Three Rivers Fire in New Mexico
1-minute Mesoscale Domain Sector GOES-17 (GOES-West) Shortwave Infrared (3.9 µm) and Fire Temperature RGB along with 5-minute GOES-16 (GOES-East) Fire Power and GOES-16 Fire Temperature derived products (above) showed the thermal signature of the rapidly-growing Three Rivers Fire in New Mexico on 26 April 2021. The maximum GOES-17 Shortwave Infrared brightness temperature was 138.7ºC — which is the saturation temperature for those ABI detectors — every minute for a solid hour between 1901-2001 UTC. Peak GOES-16 Fire Power and Fire Temperature values during that time were in excess of 2960 MW and 2960 K, respectively.

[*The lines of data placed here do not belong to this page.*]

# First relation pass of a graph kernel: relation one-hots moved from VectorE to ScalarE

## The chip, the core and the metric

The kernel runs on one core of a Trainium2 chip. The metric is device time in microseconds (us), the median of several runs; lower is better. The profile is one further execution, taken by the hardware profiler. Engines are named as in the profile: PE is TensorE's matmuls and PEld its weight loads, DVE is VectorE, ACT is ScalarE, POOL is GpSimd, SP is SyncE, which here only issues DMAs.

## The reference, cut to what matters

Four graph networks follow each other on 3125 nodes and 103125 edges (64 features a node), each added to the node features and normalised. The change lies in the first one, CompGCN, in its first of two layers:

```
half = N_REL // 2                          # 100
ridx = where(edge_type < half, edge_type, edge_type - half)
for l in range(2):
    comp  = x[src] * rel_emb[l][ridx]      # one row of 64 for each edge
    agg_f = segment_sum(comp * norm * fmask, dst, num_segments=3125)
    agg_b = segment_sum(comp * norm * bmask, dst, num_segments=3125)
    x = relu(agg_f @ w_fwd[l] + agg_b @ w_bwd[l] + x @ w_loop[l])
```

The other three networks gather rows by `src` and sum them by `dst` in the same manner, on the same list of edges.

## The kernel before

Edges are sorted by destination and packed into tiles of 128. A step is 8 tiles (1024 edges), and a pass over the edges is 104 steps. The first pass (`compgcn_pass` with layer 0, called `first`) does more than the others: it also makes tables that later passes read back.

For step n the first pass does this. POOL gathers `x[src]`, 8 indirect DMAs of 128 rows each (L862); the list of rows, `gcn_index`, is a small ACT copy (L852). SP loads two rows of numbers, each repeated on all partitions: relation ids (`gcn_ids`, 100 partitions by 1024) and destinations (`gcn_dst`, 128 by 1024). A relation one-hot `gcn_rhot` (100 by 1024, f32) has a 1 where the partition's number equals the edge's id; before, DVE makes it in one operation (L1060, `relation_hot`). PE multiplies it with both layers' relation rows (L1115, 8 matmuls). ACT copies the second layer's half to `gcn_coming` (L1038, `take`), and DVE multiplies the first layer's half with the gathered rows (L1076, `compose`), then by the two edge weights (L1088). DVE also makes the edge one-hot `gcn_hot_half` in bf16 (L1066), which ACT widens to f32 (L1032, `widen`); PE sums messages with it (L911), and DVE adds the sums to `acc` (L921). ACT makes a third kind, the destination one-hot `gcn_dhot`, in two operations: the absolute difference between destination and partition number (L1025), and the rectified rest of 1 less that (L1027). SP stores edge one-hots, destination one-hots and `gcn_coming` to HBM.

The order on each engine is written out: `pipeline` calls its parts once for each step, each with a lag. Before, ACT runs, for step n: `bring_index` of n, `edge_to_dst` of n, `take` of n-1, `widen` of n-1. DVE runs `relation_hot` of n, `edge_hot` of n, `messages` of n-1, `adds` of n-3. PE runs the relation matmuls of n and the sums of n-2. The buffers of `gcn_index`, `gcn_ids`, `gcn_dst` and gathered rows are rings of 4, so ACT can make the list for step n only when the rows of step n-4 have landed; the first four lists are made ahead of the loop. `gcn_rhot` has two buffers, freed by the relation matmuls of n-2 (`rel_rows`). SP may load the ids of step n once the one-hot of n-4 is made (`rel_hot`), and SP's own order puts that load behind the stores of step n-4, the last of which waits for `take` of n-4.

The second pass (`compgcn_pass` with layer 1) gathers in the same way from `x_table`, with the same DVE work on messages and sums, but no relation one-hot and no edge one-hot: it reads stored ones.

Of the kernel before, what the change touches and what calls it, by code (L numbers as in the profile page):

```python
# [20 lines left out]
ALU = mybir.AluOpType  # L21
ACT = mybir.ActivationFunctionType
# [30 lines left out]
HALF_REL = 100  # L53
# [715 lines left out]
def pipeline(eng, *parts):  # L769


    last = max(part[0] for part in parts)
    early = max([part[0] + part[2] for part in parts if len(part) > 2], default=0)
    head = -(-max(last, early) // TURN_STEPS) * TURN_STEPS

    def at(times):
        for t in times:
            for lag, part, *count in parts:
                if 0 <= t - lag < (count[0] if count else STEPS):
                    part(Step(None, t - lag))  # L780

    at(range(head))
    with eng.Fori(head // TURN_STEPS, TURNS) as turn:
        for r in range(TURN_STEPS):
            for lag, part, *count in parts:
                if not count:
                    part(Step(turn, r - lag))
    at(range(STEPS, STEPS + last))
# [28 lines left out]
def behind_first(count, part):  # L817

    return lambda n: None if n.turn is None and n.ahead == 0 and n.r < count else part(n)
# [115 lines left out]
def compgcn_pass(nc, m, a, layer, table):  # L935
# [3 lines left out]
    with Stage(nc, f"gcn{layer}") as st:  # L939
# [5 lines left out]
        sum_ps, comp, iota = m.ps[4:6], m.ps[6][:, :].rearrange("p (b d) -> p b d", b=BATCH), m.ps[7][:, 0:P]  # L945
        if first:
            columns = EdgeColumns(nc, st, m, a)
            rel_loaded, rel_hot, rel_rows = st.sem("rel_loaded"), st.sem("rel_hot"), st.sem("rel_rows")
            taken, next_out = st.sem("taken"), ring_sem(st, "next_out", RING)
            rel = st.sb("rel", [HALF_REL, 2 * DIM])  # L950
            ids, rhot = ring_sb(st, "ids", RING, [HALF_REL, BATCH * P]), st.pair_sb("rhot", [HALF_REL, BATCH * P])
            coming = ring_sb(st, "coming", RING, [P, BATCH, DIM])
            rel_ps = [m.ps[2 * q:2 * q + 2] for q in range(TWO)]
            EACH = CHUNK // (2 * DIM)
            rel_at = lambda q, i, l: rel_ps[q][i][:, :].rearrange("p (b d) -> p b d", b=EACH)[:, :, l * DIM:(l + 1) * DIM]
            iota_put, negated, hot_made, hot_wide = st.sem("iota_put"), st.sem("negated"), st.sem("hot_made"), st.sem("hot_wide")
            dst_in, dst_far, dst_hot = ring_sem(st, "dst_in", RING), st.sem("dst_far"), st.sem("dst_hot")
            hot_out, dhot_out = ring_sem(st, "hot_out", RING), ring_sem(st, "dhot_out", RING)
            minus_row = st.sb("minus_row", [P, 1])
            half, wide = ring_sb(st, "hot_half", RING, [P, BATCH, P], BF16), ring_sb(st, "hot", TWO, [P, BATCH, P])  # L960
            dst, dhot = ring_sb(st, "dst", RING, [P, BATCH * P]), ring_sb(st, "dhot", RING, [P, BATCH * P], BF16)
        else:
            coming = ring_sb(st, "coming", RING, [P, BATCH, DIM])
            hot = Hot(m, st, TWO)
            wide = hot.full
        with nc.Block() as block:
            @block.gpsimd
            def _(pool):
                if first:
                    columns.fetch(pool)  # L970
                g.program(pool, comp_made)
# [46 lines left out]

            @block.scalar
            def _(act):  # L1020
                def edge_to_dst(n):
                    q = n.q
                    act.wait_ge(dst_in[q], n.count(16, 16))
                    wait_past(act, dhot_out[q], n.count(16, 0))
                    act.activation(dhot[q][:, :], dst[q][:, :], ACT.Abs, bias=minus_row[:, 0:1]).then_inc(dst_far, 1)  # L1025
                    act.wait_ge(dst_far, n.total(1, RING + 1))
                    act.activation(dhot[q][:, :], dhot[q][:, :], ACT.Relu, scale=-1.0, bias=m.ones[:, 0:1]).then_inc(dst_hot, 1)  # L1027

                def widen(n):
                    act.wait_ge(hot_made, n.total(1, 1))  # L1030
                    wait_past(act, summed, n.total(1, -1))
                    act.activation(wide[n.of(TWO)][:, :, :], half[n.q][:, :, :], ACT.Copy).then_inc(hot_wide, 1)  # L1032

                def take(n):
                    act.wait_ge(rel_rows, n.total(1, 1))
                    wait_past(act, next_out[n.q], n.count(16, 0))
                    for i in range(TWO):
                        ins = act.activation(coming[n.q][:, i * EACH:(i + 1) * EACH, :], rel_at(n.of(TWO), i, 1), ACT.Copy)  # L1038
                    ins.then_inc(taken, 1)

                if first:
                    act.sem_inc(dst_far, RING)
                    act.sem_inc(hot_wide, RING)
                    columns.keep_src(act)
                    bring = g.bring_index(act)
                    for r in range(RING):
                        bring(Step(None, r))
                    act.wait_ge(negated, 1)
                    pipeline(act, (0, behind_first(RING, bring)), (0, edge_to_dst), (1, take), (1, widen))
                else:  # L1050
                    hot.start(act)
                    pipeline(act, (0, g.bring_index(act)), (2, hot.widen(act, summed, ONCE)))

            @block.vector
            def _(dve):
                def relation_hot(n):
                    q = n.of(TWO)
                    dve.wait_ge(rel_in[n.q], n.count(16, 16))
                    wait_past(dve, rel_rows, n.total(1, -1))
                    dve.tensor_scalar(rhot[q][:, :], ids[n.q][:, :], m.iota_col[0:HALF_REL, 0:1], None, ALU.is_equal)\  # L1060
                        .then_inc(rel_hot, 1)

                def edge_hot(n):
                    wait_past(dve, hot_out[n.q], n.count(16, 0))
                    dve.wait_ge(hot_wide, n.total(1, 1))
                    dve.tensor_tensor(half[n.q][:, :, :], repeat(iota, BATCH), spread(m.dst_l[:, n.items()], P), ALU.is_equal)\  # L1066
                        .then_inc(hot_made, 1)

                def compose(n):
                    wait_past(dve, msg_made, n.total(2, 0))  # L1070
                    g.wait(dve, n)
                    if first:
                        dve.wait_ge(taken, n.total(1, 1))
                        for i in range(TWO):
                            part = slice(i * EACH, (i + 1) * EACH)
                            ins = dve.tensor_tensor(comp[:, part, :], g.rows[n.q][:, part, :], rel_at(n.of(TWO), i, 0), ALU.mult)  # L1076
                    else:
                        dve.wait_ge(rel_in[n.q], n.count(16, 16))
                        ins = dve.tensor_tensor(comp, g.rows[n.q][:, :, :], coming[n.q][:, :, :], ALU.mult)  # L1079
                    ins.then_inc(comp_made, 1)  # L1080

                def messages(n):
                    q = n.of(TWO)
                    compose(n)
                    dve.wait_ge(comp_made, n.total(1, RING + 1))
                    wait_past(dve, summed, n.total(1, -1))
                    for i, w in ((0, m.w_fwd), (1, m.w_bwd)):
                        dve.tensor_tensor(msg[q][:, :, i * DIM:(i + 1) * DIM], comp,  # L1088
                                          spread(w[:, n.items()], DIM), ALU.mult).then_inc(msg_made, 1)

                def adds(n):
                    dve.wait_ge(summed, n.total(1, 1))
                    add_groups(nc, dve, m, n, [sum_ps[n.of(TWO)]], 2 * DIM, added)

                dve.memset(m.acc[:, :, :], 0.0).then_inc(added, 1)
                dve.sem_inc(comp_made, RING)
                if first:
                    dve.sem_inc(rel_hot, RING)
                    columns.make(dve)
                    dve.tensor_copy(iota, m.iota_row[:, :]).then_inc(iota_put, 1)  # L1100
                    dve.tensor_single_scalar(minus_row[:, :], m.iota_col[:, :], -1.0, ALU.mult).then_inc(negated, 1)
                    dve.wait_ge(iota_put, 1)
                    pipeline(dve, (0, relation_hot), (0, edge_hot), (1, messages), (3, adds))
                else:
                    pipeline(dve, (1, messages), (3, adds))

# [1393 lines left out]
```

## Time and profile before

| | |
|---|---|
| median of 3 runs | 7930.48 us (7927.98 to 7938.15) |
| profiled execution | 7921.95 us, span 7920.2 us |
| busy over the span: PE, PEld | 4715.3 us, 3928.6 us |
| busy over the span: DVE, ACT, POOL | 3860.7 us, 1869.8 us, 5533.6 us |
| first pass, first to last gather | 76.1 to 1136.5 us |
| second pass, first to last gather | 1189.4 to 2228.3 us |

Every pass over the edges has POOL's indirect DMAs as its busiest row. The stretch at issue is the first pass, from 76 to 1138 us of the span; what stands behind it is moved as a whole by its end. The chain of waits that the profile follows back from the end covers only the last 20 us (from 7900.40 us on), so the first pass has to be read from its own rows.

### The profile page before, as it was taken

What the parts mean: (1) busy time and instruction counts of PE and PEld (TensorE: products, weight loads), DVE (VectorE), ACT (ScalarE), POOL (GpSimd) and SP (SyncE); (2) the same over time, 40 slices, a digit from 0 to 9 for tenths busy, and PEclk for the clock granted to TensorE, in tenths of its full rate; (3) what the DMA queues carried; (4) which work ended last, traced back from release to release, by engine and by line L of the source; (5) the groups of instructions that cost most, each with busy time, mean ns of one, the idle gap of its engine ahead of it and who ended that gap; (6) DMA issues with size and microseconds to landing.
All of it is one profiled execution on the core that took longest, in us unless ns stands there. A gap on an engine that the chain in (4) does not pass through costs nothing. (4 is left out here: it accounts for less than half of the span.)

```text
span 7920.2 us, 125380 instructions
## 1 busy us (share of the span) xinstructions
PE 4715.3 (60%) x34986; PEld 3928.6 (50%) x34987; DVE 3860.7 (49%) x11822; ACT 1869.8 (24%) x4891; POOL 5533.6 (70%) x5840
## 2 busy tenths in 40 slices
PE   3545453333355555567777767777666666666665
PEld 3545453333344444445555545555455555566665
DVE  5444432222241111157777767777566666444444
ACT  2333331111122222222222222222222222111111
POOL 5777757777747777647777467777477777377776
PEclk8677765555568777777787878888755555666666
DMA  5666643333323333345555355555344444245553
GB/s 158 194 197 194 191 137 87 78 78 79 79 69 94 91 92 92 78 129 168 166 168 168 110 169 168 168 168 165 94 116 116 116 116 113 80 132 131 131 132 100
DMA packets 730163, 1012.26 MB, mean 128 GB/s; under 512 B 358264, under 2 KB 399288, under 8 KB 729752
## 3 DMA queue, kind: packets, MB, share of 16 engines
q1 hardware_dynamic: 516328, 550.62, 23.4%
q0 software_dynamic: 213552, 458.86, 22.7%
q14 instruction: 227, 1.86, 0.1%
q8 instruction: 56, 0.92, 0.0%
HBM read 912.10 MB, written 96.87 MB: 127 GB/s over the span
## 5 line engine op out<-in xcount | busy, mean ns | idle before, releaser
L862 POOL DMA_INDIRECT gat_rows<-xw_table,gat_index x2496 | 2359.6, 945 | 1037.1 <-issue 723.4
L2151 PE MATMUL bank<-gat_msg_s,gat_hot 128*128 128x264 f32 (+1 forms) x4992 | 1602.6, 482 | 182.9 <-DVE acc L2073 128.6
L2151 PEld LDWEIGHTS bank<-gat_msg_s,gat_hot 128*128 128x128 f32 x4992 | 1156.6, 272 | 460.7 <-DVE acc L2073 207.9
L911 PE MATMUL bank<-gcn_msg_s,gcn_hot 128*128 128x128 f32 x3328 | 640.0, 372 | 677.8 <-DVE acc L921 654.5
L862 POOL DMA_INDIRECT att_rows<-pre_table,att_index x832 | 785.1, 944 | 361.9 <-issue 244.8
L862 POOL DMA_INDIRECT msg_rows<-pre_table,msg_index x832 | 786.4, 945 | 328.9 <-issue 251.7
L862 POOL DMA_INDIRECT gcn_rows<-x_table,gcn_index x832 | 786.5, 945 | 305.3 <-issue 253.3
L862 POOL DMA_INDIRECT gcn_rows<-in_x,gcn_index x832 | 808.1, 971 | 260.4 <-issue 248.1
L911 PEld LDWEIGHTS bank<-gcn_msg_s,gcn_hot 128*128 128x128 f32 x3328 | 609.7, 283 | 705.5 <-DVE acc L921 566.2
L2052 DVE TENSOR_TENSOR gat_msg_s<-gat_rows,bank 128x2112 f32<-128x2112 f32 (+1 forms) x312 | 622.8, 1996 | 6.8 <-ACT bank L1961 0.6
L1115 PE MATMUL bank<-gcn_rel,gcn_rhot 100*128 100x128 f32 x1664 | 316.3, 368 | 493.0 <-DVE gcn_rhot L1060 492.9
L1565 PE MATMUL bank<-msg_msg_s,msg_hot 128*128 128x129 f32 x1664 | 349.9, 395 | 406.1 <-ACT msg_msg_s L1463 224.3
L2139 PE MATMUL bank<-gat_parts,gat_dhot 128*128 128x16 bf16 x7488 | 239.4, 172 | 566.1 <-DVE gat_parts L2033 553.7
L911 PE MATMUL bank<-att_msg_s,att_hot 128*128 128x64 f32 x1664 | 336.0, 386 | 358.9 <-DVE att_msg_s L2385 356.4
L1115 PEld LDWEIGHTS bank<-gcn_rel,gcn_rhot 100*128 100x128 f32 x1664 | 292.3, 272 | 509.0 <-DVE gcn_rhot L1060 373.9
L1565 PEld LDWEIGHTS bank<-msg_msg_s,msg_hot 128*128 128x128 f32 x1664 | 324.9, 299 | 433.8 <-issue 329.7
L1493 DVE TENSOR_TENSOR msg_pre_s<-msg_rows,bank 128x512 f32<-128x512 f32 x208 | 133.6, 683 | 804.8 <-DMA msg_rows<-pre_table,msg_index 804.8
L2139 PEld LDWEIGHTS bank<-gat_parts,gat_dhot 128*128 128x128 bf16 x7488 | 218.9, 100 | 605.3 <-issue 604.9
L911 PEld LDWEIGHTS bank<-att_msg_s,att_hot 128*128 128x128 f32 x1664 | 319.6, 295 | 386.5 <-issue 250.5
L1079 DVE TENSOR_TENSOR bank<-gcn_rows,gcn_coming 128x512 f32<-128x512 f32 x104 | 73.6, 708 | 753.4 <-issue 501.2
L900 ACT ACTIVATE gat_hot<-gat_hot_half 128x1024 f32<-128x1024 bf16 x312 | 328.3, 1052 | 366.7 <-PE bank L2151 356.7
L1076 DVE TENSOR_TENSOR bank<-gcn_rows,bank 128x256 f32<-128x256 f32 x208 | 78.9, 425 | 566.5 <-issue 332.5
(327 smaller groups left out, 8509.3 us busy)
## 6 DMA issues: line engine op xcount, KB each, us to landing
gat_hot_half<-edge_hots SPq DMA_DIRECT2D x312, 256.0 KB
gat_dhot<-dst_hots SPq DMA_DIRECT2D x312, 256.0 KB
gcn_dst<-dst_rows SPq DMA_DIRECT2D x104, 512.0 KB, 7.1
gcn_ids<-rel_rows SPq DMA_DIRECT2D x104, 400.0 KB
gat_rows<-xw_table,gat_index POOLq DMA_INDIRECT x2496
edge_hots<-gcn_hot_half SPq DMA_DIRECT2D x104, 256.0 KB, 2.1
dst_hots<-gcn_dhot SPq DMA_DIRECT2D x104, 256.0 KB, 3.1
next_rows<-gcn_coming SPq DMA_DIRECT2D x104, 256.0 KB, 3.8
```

At nearby Ruidoso, southwesterly winds were gusting as high 39 knots.GOES-16 True Color RGB images created using Geo2Grid (below) revealed 2 distinct “fire jump” events (after 20 UTC, and again after 22 UTC), when smoke/cloud material was ejected to higher altitudes than the primary smoke plume. In addition, southwest of the large smoke plume a smaller and more diffuse plume of blowing gypsum dust could be seen streaming northeastward from White Sands National Park.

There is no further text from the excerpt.